Ille Alexander M, Markosian Christopher, Burley Stephen K, Pasqualini Renata, Arap Wadih
Rutgers Cancer Institute, Newark, NJ, USA.
Division of Cancer Biology, Department of Radiation Oncology, Rutgers New Jersey Medical School, Newark, NJ, USA.
bioRxiv. 2025 Jan 4:2024.12.03.626727. doi: 10.1101/2024.12.03.626727.

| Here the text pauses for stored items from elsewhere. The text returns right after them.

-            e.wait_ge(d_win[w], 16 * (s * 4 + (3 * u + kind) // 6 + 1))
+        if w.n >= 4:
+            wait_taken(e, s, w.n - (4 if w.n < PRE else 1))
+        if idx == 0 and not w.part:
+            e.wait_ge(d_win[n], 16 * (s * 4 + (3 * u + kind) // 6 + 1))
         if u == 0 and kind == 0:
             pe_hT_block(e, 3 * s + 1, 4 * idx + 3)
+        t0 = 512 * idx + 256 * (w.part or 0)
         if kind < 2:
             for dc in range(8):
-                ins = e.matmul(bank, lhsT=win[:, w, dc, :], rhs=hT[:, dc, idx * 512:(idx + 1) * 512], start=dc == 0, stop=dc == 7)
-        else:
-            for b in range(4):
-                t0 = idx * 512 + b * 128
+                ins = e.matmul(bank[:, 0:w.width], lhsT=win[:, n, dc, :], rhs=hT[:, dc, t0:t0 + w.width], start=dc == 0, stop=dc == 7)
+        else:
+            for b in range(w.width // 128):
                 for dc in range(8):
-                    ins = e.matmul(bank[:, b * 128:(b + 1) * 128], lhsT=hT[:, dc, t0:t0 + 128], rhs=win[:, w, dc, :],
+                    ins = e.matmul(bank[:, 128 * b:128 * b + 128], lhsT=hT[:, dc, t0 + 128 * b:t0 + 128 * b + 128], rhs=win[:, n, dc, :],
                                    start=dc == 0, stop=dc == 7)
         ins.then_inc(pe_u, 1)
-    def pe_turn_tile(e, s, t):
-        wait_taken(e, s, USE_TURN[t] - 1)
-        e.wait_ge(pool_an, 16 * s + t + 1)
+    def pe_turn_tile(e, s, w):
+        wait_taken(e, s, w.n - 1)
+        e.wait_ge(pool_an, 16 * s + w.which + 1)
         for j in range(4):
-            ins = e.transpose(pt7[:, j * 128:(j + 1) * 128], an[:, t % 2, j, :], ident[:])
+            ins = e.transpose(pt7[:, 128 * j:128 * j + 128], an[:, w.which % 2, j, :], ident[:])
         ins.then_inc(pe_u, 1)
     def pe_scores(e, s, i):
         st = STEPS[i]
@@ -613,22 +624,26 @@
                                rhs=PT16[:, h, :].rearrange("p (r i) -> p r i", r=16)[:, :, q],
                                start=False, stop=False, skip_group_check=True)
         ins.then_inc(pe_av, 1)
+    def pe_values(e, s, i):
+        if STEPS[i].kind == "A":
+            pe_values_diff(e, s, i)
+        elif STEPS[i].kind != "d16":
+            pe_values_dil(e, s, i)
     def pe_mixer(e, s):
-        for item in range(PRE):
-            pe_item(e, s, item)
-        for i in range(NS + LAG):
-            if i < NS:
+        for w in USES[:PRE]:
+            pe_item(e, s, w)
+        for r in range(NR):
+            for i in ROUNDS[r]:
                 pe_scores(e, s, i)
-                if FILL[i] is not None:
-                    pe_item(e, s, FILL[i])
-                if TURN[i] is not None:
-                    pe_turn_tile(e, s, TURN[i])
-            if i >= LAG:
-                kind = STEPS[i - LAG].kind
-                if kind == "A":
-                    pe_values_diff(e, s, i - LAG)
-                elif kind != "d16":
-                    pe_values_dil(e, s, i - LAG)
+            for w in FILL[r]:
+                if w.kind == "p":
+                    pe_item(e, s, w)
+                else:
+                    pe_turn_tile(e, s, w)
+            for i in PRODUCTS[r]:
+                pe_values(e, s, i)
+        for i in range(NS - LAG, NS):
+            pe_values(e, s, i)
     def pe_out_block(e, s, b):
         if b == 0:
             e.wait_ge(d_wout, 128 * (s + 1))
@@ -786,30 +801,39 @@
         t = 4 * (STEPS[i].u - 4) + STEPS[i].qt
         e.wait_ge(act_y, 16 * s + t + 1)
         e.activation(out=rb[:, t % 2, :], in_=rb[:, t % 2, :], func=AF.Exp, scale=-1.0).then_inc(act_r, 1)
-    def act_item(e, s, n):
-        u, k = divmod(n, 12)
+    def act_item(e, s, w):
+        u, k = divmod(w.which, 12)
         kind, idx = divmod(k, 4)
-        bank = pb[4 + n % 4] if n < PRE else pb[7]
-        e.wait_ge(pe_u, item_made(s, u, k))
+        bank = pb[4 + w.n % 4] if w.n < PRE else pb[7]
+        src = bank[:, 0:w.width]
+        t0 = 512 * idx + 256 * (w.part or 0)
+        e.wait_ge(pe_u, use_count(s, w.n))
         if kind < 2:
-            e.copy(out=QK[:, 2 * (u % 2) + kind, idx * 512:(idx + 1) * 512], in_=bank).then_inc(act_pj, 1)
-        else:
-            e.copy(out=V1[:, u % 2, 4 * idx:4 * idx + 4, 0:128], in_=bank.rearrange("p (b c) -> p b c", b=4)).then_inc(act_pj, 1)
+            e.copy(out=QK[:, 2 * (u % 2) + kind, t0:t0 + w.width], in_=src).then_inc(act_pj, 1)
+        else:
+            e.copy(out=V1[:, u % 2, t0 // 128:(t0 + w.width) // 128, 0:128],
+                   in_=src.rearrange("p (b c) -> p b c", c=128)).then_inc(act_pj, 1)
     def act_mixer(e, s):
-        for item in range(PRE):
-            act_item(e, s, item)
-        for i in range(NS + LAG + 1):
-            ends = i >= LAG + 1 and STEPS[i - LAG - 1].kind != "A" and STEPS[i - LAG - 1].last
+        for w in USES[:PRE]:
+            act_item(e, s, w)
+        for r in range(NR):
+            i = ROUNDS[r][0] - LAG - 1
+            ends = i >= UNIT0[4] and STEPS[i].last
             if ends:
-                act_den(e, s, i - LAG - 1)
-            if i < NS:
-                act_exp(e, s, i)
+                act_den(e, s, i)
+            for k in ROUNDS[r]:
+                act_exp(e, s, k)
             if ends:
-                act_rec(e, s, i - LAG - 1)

Protein structure prediction artificial intelligence/machine learning (AI/ML) approaches has sparked substantial research interest in structural biology and adjacent disciplines. More recently, AlphaFold2 (AF2) has been adapted for the prediction of multiple structural conformations in addition to single-state structures. This novel avenue of research has focused on proteins (typically 50 residues in length or greater), while multi-conformation prediction of shorter peptides has not yet been explored in this context. Here, we report AF2-based structural conformation prediction of a total of 557 peptides (ranging in length from 10 to 40 residues) for a benchmark dataset with corresponding nuclear magnetic resonance (NMR)-determined conformational ensembles. structure predictions were accompanied by structural comparison analyses to assess prediction accuracy. We found that the prediction of conformational ensembles for peptides with AF2 varied in accuracy NMR data, with average root-mean-square deviation (RMSD) among structured regions under 2.5 Å and average root-mean-square fluctuation (RMSF) differences under 1.5 Å. Our results reveal notable capabilities of AF2-based structural conformation prediction for peptides but also underscore the necessity for interpretation discretion.
蛋白质结构预测的人工智能/机器学习(AI/ML)方法引发了结构生物学及相关学科的大量研究兴趣。最近,除了单态结构外,AlphaFold2(AF2)已被用于预测多种结构构象。这条新的研究途径主要聚焦于蛋白质(通常长度为50个残基或更长),而在此背景下,较短肽段的多构象预测尚未得到探索。在此,我们报告了基于AF2对总共557个肽段(长度从10到40个残基不等)进行的结构构象预测,该预测针对的是具有相应核磁共振(NMR)确定的构象集合的基准数据集。结构预测还伴随着结构比较分析以评估预测准确性。我们发现,利用AF2对肽段构象集合的预测准确性因NMR数据而异,结构化区域的平均均方根偏差(RMSD)在2.5 Å以下,平均均方根波动(RMSF)差异在1.5 Å以下。我们的结果揭示了基于AF2的肽段结构构象预测的显著能力,但也强调了解释时谨慎判断的必要性。